No daytime diapers/pull-ups: Once you start with underwear don’t go back to pull-ups or diapers during the day. Even if you are going out, stay consistent and bring a portable potty, wipes, and lots of spare clothes. Switching between underwear and a diaper is too confusing.
Make Sure the Timing Works for the Family: It is important to choose when you start potty training wisely. Try to line up the start date during a period of relative calm. Avoid times where new transitions are on the horizon like moving houses or the addition of a new family member. If you have the luxury of a partner to help you, wait for a long weekend or time where they can be present to share in the highs and lows of the training process. If you do start the process and something like teething or an illness derails progress, step away and choose a new start date.

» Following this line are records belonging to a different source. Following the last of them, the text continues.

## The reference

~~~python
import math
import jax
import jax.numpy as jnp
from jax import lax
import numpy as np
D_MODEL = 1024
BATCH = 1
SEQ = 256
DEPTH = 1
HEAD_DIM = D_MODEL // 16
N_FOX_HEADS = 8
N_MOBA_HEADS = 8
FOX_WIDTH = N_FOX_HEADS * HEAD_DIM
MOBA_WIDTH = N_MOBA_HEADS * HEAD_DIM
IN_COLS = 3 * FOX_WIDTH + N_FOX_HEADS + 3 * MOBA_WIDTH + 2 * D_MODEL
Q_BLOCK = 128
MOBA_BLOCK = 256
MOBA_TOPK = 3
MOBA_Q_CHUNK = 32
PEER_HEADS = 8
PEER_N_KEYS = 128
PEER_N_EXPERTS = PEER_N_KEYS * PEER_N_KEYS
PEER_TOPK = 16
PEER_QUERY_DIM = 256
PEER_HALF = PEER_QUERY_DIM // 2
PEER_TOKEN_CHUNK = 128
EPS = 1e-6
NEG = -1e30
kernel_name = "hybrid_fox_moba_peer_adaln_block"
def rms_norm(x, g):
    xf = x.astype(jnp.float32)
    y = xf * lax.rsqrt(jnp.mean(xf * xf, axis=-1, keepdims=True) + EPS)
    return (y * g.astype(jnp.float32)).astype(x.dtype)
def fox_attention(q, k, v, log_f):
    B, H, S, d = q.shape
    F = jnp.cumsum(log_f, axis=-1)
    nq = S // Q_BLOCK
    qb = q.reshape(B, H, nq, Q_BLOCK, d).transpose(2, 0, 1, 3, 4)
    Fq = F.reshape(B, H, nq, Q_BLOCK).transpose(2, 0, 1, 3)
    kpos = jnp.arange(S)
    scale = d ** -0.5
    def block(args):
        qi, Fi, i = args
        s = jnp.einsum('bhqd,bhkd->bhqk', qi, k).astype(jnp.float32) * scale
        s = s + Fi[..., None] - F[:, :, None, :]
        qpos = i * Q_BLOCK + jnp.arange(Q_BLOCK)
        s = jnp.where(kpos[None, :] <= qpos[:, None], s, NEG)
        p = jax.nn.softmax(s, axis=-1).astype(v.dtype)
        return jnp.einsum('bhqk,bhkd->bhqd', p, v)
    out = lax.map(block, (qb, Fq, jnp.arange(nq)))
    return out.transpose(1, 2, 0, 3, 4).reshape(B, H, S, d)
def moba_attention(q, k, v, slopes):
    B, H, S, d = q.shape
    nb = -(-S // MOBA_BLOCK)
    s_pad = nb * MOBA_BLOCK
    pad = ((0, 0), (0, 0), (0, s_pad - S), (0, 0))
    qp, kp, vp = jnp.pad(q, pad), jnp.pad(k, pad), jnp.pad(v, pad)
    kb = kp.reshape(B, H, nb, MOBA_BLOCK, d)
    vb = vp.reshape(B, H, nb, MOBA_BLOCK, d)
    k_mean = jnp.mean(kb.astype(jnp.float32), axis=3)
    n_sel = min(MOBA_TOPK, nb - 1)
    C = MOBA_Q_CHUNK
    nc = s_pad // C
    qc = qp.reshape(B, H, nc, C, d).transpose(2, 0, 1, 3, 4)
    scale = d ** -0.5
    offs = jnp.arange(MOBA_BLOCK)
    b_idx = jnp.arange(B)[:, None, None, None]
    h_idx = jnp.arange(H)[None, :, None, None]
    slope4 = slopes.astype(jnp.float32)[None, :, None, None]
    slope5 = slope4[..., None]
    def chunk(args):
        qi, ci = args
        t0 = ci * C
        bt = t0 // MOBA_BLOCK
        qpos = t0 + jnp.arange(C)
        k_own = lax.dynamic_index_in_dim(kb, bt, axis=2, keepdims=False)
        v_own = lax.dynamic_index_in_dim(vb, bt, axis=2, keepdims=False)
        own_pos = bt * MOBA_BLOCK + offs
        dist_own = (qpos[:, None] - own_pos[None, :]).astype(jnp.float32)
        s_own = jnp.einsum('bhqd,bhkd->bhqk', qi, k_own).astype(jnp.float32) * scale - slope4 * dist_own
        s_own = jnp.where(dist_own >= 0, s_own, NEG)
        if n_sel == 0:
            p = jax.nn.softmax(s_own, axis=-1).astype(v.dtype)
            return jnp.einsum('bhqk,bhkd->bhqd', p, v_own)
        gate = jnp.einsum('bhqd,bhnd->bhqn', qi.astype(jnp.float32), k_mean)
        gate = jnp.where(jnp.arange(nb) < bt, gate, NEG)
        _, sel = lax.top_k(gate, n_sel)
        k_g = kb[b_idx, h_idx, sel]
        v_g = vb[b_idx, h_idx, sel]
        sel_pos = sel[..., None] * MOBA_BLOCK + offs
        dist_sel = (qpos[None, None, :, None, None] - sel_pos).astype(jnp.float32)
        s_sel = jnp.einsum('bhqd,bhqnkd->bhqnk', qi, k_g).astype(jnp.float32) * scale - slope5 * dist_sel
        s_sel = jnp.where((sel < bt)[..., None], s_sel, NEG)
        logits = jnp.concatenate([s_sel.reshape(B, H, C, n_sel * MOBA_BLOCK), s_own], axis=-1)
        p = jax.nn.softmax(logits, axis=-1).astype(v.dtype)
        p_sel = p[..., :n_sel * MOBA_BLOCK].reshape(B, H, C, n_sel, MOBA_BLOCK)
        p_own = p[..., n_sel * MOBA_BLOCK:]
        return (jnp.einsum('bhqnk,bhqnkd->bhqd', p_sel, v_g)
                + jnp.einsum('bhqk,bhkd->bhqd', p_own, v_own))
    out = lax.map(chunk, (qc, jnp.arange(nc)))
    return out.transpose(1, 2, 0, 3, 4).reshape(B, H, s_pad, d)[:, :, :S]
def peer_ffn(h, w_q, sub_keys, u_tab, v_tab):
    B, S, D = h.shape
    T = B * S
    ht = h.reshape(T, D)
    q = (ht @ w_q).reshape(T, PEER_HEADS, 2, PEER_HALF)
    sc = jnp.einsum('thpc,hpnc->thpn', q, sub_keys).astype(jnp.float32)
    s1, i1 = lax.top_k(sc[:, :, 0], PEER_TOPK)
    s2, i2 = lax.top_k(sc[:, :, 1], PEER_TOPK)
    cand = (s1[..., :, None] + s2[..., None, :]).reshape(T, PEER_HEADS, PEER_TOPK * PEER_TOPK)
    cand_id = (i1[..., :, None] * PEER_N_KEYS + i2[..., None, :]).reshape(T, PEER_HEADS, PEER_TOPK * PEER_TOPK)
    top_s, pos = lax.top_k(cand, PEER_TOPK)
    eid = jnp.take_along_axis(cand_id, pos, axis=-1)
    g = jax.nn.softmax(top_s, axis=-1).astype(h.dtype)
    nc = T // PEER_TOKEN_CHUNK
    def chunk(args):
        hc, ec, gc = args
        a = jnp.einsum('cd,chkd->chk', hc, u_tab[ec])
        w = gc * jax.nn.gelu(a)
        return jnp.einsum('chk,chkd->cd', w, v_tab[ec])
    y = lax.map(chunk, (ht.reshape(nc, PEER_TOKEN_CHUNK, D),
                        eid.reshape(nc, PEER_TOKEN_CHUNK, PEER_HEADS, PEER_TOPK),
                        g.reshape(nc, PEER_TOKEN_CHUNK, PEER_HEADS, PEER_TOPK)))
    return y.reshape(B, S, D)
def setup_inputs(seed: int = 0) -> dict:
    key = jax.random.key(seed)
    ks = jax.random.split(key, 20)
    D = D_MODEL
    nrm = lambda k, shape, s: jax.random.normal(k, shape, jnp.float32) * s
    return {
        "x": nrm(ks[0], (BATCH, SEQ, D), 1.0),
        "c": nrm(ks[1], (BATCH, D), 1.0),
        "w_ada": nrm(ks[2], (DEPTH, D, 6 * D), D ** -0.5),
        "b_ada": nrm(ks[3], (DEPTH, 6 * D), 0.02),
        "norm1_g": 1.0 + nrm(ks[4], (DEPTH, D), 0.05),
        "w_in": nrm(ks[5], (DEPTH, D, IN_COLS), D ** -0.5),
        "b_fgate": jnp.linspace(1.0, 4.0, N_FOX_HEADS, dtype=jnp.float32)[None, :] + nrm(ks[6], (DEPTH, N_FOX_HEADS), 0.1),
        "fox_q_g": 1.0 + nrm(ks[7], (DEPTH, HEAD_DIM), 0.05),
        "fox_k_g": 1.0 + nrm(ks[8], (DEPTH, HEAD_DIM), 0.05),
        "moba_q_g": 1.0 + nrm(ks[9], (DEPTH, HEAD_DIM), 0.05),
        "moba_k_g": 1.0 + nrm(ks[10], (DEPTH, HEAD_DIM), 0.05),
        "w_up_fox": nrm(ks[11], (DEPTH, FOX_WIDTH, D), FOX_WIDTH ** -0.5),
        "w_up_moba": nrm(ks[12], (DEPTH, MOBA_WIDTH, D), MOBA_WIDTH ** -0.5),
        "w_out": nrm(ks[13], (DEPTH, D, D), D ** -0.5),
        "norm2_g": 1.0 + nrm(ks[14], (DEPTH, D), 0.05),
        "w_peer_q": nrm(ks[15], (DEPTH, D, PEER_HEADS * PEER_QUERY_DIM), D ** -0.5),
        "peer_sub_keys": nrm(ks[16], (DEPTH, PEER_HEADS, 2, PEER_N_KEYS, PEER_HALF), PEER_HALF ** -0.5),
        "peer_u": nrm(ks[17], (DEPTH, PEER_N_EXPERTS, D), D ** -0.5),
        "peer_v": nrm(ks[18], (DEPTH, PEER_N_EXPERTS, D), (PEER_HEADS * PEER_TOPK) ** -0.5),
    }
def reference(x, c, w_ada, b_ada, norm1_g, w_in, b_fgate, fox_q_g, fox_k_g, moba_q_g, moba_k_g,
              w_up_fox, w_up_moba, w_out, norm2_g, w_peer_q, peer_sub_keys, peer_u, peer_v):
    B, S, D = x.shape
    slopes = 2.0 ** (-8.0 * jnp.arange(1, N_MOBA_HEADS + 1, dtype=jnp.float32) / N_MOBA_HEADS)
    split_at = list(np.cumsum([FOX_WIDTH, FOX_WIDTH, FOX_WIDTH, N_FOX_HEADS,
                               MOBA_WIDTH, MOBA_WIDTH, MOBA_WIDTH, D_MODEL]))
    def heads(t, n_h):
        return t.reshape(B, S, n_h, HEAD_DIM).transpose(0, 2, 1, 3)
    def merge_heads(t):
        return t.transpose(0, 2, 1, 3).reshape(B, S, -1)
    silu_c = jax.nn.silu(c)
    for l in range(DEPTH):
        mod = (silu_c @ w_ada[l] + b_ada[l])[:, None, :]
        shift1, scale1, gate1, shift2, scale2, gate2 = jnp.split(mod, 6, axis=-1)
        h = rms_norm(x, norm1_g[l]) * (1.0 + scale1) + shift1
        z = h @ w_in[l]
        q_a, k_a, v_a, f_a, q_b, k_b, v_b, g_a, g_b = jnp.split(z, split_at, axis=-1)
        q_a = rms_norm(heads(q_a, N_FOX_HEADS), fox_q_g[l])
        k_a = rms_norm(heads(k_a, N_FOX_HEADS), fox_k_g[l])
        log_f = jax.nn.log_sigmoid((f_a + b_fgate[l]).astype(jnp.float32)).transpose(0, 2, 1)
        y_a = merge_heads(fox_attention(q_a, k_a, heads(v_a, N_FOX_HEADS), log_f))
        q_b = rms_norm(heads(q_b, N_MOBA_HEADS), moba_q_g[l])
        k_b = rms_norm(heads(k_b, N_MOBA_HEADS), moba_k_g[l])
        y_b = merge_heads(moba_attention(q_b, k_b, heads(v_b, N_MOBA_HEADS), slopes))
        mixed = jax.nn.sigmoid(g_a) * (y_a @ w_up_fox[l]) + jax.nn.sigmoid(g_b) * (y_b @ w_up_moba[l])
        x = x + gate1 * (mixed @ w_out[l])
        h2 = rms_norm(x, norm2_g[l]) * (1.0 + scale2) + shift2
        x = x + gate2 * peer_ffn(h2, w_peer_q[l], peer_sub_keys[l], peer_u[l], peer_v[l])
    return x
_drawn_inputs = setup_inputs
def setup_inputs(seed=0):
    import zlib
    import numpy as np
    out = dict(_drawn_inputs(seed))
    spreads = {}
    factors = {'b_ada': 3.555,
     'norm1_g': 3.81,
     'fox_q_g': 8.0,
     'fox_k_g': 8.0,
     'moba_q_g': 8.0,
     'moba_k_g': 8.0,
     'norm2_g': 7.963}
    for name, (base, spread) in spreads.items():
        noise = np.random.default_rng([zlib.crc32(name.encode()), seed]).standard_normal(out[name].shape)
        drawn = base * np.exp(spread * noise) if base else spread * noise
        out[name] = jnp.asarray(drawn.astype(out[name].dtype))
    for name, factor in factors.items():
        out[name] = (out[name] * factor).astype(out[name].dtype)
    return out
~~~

Buy Underwear with Characters: While not entirely necessary, this trick was a great tool for me to be able to tell my kids to keep the characters on their underwear dry and clean. Because they felt an attachment to the characters on the underwear, they were disappointed when they had an accident and I had to put them into the wash.
Make Independence Possible: Although it won’t happen overnight, the goal is independence so think about the functionality of your bathroom. Make a step stool available for easy toilet and sink access. Make sure toilet paper is within reaching distance. An automatic soap dispenser is a great way to make hand-washing an easier task. Whenever possible, make your child pull their own pants down and put them back up, while avoiding tough fasteners.
Go Before Outings: Set your kids up for success. It’s so much easier to make them go before you leave the house than to try to get them to go when they are excited and engaged out-and-about. I always make my kids go before we leave and it has become a habit that they don’t think twice about. Now, when it’s necessary, like on long road trips there is no fuss because it’s just what we do.
BE CONSISTENT: Like most things in life, success really hinges on consistency. Being accountable in your role for their success means that you are as prepared for them as possible. Yes, it will take time and effort and it will definitely slow you down and interrupt your daily routines but keeping in mind the end goal will help. Don’t jump from one strategy to the next, don’t change time intervals because “they are getting it” before the days up, and don’t let routines change in different environments. Get everyone on board (teachers, daycare providers, nannies, partners, siblings, etc.) so the process goes as smooth as possible.
We did not night train at the same time. We waited until they slept consistently through the night dry to night train them.